I have a couple in which the husband states that last time he was confronted by the wife, in session, he had to talk to his psychiatrist and he had to increase the antidepressant. He says he can’t tolerate confrontation, and his wife cries a lot during therapy saying she has to keep things to herself. The moment she confronts him, he walls off and that makes her feel sad and lonely. Difficult couple to work with!
HI Sara. That does sound difficult for you. The tears are really hard for him to take. You don’t want to torture him, but he really has trouble just hearing her. It makes me think of a few things.
1) taking it personally. I wonder if the wife’s stuff is about him directly, or secondarily, or not at all. Maybe it starts being about her life or experience, but becomes about him when he won’t listen? Or does he make it about him, when it really doesn’t have to be? Can he see her cry when he and she agree that it really has nothing to do with him? If not, that’s perhaps individual work for him, or using relational work to assist him in overcoming his own traumatic blocks or helping his own development.

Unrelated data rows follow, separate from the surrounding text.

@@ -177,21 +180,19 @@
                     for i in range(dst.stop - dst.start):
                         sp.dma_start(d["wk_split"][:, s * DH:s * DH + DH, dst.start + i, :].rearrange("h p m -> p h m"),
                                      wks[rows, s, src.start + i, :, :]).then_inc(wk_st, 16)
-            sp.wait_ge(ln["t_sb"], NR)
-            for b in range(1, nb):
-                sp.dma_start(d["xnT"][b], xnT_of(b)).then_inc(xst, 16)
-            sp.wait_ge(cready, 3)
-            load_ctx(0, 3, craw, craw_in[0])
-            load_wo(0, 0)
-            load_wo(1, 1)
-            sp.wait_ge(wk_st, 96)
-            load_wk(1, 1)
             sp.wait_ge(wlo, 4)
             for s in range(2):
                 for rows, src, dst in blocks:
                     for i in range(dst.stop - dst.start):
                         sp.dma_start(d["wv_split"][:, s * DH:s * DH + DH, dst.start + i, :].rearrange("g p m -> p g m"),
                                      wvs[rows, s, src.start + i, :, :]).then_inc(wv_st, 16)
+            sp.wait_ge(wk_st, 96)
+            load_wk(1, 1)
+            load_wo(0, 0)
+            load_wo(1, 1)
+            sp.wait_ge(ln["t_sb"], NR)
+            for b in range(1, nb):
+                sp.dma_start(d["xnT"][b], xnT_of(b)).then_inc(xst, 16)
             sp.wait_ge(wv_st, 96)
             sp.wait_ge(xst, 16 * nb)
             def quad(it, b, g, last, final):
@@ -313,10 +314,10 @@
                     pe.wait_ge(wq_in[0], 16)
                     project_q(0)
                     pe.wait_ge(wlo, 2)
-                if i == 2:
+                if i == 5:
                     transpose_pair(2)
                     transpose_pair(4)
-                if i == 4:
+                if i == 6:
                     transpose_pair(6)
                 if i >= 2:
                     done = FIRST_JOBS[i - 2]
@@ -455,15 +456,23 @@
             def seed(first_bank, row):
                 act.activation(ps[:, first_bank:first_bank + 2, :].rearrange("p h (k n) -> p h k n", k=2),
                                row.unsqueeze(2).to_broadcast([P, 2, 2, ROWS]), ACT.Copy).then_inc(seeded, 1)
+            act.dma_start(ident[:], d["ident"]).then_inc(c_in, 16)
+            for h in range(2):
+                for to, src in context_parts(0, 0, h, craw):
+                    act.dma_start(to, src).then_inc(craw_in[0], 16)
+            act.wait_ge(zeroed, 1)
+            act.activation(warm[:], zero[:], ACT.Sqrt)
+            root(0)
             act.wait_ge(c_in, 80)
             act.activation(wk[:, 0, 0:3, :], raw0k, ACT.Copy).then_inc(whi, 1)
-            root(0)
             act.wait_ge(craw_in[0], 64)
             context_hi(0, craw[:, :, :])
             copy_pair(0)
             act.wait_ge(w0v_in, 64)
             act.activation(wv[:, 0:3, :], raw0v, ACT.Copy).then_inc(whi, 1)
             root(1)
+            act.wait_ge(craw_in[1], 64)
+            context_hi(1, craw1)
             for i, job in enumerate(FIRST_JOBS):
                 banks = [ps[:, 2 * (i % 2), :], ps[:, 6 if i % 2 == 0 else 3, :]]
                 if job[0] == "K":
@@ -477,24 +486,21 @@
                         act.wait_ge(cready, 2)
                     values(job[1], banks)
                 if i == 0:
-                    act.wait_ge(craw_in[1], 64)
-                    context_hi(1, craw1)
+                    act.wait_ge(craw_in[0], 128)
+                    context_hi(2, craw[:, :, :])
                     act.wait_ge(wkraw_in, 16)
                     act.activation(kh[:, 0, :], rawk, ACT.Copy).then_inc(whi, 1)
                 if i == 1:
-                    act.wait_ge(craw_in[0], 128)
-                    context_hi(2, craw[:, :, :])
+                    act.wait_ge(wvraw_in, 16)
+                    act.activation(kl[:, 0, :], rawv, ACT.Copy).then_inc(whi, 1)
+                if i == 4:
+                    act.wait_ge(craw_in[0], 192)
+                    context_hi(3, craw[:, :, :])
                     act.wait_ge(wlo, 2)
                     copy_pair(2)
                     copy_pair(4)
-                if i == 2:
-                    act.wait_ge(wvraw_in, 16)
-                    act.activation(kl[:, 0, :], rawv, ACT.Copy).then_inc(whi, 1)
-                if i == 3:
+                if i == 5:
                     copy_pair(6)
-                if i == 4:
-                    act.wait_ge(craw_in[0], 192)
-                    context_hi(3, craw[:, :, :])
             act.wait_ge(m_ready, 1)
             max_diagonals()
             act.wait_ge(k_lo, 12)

2) titrated and graduated exposure. Slowing it down enough to contain and limit her expressions to a small, safe, and primary (that is, first in chronology, causative) issue. Can she do that, beak it down with your coaching, starting with an innocuous example issue to practice a safe type of interaction with him hearing her pain and growing in his tolerance? Can you and she make an agreement, a plan for a level of increasing challenge to him, basically an exposure hierarchy, over many sessions? This is her work too, learning to express herself so that “sad and lonely” doesn’t come tumbling out as “angry and blaming” dump.
I think couples want to conquer the biggest issues that cause the most pain right away, without having built up the skills and distress tolerance first. And we as therapists want to go as quickly as possible too, so we get sucked into their neediness.
I got an idea called consensual communication that could help. It’s important to sculpt their experience of each other in each moment, very slowly, sentence by sentence, even word by word. Getting and maintaining clarity for both of them about what is his and what might not be, what he can handle and what he can’t, etc. Contact me if you want to discuss.
I’m looking forward to discover exactly what.a developmental assist is. Its one thing I’ve never grasped.
Ellyn I am expectant of this new series: Change Over Time: One Couple’s Journey From Avoidance and Pain to Finding Love and Hope Again. You are a jewel for us.
I’m looking forward to watching this series especially because it tracks a couple through the process and not just the next step. The material around working with conflict avoidant doesn’t doesn’t just empower the couple but the therapist in leading the process and having a conceptual roadmap.